- Exercise data:

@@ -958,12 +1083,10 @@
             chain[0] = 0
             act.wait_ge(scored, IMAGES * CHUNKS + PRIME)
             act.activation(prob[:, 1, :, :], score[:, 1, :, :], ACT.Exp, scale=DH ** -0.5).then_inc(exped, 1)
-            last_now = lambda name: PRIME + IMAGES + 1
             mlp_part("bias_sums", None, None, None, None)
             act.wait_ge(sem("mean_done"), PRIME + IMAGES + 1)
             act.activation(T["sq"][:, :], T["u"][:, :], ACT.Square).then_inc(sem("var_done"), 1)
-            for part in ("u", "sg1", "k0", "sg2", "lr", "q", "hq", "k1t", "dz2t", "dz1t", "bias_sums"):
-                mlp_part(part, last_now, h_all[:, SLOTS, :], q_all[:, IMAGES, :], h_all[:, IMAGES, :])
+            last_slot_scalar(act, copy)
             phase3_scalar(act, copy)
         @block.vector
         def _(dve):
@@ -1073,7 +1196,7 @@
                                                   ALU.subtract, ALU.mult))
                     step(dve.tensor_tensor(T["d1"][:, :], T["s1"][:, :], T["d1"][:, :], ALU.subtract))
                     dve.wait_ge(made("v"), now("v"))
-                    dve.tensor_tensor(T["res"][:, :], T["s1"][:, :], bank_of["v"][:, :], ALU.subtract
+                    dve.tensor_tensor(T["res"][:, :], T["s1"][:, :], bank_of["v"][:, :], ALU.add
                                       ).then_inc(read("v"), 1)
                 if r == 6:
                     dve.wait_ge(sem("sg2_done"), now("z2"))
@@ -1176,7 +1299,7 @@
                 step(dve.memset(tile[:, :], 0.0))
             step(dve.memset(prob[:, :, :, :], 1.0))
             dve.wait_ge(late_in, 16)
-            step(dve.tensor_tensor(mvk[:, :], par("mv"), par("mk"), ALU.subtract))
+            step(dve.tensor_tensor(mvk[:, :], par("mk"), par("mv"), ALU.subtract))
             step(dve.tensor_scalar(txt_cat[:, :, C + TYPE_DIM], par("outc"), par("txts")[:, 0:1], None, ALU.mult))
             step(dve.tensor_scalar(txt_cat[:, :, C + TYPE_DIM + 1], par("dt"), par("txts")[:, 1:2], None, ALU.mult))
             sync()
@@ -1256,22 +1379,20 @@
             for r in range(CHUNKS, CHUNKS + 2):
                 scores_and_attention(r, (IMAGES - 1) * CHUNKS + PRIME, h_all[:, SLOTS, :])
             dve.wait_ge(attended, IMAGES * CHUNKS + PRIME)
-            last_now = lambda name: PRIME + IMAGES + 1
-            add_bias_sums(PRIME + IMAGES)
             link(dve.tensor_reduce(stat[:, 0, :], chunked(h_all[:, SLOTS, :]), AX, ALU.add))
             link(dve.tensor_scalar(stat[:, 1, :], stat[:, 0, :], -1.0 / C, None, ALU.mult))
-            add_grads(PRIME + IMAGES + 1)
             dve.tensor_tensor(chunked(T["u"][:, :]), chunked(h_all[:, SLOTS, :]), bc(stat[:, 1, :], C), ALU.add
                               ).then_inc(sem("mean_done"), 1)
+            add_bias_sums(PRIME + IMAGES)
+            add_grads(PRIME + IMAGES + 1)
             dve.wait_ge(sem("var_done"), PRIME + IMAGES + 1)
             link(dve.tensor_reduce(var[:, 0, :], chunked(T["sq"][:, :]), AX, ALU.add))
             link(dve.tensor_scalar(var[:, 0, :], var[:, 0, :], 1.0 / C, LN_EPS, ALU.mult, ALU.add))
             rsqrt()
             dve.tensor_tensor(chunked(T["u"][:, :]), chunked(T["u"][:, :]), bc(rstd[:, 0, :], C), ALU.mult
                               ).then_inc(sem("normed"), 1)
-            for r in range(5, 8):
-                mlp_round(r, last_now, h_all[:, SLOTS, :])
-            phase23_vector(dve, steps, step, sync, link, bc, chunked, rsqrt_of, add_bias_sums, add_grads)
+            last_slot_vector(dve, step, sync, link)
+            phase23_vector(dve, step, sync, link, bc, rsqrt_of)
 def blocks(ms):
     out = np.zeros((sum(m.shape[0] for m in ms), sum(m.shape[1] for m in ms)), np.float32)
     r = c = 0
==
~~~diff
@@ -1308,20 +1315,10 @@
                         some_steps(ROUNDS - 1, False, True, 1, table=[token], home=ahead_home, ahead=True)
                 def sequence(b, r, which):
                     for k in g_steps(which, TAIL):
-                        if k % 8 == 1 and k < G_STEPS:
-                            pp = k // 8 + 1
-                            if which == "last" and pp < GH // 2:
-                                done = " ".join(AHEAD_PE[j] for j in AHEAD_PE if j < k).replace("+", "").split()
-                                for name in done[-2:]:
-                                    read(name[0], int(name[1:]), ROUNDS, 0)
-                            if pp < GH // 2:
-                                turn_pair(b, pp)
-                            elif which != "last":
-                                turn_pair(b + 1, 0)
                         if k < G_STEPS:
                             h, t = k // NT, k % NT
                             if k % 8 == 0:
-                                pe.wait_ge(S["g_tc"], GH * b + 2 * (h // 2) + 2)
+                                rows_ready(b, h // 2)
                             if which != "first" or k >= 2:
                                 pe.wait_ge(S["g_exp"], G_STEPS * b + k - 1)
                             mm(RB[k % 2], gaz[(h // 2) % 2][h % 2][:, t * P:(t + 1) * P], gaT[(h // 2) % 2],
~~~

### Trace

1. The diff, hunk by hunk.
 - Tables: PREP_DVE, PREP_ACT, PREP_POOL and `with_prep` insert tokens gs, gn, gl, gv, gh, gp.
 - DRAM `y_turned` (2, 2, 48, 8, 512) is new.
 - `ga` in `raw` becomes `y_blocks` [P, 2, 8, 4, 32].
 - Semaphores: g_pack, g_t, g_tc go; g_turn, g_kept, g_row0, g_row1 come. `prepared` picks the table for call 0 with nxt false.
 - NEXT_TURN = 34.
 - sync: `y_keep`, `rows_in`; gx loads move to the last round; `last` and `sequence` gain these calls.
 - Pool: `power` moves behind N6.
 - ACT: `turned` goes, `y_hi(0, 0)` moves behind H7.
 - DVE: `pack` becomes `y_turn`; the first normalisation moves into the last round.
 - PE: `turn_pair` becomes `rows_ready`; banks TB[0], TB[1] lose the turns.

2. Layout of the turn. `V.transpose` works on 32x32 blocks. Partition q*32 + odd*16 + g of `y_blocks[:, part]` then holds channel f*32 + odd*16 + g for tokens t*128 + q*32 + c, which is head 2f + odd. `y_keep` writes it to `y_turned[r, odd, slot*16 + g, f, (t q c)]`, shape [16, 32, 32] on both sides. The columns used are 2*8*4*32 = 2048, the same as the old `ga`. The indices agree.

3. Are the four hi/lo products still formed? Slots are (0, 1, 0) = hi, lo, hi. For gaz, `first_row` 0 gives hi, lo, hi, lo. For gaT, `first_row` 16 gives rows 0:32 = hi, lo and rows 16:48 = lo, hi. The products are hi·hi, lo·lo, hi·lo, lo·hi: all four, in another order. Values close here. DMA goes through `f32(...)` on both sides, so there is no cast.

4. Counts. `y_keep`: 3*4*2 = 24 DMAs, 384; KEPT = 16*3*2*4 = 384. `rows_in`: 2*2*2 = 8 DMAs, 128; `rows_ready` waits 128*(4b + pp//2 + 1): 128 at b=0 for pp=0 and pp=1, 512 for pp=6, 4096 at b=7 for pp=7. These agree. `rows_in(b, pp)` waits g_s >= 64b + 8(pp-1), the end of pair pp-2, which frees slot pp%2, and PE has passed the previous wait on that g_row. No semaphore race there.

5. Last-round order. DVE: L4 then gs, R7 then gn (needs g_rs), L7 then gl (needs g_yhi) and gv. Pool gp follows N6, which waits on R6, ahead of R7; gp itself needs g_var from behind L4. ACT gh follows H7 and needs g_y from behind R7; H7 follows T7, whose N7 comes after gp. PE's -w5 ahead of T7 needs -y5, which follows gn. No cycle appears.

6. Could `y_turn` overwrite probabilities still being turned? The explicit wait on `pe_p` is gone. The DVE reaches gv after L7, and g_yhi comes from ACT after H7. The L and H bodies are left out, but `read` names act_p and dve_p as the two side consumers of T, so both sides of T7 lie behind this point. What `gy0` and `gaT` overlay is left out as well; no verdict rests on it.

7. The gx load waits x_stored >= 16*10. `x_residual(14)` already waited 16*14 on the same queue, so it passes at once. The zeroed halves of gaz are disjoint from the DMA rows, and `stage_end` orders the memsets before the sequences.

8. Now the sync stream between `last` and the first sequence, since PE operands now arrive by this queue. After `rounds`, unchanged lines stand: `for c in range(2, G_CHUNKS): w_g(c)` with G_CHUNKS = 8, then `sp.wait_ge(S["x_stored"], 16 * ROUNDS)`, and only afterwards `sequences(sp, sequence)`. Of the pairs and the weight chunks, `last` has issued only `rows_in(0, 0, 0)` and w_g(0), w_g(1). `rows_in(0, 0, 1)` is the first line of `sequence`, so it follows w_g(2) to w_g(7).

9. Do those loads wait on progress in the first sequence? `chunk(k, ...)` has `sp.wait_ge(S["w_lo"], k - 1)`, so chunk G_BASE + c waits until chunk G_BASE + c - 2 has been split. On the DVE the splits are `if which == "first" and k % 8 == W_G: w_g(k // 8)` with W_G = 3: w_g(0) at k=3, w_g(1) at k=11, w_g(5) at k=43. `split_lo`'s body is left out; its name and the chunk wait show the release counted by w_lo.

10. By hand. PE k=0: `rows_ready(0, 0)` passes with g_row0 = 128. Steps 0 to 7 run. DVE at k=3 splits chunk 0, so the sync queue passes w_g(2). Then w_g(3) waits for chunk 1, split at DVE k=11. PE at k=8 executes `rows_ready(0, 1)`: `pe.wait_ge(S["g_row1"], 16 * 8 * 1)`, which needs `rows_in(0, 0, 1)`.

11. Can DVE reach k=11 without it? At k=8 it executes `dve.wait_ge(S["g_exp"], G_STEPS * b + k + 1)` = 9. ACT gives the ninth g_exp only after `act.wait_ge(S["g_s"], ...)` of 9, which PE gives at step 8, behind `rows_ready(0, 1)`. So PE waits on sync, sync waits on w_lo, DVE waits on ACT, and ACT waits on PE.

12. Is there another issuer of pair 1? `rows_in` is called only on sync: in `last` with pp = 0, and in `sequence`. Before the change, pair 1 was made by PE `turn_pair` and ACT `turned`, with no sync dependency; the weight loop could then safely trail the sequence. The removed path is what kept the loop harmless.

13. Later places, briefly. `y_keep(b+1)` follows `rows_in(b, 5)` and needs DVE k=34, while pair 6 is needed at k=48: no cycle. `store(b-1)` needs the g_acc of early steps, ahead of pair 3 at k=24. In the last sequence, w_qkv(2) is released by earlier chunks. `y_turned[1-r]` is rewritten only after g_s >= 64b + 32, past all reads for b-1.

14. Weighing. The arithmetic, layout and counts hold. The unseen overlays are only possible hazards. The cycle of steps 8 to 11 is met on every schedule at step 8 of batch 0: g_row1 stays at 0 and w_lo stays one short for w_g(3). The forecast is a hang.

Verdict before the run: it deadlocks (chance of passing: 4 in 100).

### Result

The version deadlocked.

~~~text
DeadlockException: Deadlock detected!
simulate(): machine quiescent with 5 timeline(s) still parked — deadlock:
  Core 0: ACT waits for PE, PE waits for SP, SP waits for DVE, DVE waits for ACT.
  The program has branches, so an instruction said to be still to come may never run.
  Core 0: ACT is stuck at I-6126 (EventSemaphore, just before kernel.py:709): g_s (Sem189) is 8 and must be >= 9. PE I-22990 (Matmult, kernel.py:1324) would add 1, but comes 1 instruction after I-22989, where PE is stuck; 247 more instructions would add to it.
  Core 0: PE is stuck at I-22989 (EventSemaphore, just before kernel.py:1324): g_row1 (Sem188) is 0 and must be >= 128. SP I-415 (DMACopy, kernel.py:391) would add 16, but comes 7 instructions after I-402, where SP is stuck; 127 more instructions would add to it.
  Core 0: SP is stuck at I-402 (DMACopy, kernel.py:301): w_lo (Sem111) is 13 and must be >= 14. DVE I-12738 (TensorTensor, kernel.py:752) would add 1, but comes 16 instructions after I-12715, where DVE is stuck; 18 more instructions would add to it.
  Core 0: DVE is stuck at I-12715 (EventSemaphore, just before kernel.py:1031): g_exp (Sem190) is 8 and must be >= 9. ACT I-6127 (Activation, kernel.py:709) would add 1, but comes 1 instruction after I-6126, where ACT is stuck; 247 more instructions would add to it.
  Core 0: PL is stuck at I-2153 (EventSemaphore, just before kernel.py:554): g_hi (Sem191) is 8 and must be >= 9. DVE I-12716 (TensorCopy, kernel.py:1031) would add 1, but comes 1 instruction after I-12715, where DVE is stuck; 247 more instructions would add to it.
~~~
==
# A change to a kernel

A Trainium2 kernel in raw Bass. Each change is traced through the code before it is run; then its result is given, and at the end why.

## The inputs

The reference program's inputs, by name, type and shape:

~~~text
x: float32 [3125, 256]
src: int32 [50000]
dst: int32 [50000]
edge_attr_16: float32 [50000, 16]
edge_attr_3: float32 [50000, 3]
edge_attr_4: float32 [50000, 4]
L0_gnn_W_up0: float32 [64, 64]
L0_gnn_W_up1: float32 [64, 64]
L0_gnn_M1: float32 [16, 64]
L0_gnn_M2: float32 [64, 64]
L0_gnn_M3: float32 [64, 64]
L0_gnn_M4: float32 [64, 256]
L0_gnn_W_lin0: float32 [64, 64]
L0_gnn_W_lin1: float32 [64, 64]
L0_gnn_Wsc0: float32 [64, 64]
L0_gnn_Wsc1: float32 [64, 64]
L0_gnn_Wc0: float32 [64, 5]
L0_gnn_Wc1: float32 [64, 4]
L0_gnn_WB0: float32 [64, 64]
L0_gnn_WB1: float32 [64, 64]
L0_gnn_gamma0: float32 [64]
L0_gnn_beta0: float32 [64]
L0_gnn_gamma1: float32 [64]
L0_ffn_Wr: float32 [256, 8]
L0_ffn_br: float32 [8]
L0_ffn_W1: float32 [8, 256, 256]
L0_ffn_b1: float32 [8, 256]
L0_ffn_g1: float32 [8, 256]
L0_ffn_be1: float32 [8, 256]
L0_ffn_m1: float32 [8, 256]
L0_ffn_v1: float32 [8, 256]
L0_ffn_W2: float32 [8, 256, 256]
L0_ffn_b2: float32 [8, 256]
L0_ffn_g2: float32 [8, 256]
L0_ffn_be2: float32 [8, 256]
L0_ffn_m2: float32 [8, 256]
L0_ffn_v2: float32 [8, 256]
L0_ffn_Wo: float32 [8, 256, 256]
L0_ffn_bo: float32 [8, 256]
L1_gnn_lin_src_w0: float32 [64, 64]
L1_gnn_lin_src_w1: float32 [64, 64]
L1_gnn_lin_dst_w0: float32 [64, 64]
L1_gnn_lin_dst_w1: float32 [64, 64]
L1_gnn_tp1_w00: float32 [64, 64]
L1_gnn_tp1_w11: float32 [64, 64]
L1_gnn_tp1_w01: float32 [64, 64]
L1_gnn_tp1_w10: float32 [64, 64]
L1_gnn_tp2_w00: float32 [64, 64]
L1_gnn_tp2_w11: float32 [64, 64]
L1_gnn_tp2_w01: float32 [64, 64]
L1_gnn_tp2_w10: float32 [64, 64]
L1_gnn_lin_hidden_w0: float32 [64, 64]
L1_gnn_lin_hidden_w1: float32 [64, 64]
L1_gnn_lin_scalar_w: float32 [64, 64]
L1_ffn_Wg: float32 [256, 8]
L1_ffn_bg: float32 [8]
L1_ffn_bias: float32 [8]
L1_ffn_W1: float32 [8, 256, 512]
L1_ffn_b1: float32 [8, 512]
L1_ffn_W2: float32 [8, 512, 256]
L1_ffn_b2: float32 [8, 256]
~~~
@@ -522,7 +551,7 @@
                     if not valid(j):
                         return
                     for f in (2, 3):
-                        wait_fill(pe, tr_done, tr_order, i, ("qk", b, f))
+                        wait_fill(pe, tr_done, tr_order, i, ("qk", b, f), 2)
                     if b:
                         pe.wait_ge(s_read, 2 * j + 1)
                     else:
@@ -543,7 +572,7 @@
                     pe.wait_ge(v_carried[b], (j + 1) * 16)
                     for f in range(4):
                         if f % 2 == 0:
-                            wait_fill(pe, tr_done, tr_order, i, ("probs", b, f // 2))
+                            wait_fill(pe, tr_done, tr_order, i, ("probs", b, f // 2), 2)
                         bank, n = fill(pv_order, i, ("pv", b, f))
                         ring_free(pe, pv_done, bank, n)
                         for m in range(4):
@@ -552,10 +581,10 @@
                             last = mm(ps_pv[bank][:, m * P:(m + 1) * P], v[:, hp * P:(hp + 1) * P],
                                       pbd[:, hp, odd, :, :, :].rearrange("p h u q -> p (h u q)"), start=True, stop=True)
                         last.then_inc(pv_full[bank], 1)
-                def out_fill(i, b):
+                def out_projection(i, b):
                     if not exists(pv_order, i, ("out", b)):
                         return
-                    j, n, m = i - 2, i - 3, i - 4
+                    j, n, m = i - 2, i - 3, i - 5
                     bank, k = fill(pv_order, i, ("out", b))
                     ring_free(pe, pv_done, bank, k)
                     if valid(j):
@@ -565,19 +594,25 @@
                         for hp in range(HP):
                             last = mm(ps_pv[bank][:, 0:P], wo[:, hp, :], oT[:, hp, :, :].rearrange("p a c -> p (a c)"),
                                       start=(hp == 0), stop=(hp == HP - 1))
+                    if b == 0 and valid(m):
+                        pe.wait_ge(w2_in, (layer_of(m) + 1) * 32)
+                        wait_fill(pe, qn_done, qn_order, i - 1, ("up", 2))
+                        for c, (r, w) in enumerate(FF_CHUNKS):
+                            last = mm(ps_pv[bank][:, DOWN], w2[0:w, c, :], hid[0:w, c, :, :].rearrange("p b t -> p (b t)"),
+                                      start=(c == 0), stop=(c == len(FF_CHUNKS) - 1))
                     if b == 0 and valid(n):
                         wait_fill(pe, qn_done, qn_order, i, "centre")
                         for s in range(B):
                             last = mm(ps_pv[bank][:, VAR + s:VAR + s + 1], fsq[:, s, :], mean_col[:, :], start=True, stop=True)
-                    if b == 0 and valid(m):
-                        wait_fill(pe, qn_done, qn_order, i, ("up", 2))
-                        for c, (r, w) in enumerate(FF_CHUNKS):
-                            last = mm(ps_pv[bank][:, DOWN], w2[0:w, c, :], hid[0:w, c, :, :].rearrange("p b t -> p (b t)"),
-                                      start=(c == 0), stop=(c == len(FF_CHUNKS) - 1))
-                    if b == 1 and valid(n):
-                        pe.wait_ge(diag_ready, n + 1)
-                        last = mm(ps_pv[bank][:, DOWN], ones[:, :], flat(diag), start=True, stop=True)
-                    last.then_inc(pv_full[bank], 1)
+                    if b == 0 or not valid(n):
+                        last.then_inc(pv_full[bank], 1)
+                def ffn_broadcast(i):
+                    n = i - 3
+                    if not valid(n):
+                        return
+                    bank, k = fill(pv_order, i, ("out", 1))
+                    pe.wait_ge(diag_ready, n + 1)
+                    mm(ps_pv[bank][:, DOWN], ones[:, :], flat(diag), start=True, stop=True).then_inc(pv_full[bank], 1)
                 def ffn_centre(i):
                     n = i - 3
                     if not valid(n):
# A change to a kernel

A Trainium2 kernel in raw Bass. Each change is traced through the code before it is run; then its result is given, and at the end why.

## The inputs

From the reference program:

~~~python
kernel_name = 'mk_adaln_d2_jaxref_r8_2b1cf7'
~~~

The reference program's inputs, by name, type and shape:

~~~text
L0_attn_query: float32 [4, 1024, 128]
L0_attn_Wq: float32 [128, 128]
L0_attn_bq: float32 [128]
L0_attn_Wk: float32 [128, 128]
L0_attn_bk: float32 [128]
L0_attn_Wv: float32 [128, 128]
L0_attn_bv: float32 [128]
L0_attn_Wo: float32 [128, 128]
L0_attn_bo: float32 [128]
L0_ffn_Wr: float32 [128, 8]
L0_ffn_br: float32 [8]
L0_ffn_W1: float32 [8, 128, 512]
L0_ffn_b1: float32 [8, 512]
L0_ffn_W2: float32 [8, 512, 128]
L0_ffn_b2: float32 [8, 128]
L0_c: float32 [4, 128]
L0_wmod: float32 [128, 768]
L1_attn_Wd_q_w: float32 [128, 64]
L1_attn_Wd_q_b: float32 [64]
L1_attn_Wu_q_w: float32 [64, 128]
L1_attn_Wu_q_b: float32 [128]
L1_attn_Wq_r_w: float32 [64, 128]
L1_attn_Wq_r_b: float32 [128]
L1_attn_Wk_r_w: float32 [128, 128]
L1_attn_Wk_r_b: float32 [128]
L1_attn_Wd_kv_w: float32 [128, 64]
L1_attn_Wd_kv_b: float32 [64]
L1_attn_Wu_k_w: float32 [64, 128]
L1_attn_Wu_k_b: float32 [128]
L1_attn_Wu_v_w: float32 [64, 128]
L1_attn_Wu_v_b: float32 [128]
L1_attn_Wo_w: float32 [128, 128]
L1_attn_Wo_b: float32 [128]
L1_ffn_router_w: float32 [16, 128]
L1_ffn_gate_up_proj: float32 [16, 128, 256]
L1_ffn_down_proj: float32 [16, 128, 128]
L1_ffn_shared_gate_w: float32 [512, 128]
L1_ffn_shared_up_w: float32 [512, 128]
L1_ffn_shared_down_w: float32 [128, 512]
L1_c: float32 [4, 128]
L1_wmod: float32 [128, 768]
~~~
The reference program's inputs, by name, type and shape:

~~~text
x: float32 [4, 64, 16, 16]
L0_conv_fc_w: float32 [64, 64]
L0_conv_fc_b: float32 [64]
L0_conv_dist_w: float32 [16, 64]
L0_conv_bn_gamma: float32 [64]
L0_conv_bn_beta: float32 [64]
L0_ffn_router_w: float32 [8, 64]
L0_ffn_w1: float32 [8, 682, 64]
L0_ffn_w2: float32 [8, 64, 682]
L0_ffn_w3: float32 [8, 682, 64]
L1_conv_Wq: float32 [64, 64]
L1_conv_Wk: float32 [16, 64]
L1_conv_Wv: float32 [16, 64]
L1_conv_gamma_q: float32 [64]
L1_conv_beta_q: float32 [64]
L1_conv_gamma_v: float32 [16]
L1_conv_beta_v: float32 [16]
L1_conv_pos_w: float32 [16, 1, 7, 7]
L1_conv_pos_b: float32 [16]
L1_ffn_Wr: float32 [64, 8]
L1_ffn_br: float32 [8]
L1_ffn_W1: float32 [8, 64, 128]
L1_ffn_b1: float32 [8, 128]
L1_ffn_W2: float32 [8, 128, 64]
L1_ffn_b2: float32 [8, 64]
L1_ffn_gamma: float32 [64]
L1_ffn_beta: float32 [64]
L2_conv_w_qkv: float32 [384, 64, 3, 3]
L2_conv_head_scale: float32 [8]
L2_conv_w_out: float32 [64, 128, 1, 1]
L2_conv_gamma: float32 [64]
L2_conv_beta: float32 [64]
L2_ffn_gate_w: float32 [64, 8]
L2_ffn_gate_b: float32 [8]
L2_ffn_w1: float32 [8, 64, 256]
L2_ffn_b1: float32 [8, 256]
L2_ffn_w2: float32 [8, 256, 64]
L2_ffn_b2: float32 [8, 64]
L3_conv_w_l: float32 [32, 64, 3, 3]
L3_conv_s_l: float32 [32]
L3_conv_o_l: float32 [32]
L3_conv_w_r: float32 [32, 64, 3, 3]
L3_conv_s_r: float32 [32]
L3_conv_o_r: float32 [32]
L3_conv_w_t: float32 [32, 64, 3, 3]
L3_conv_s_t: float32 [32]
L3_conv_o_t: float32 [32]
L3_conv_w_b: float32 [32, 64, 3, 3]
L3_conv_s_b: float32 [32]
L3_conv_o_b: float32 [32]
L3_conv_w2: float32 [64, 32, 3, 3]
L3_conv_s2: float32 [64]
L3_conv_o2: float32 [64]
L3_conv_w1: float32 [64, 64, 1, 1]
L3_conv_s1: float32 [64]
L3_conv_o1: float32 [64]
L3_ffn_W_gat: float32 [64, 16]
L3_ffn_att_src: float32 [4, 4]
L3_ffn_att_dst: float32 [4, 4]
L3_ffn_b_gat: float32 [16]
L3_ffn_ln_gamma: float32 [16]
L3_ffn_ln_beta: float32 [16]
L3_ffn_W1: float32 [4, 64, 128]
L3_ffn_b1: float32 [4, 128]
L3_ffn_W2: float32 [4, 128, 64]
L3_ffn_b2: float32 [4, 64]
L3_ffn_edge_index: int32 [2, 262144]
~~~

- The task: Which lines above run from the one containing "Core 0: ACT waits" to the one containing "Core 0: SP is"? Give them again exactly, both ends included.

- Answer space:
  Core 0: ACT waits for PE, PE waits for SP, SP waits for DVE, DVE waits for ACT.
  The program has branches, so an instruction said to be still to come may never run.
  Core 0: ACT is stuck at I-6126 (EventSemaphore, just before kernel.py:709): g_s (Sem189) is 8 and must be >= 9. PE I-22990 (Matmult, kernel.py:1324) would add 1, but comes 1 instruction after I-22989, where PE is stuck; 247 more instructions would add to it.
  Core 0: PE is stuck at I-22989 (EventSemaphore, just before kernel.py:1324): g_row1 (Sem188) is 0 and must be >= 128. SP I-415 (DMACopy, kernel.py:391) would add 16, but comes 7 instructions after I-402, where SP is stuck; 127 more instructions would add to it.
  Core 0: SP is stuck at I-402 (DMACopy, kernel.py:301): w_lo (Sem111) is 13 and must be >= 14. DVE I-12738 (TensorTensor, kernel.py:752) would add 1, but comes 16 instructions after I-12715, where DVE is stuck; 18 more instructions would add to it.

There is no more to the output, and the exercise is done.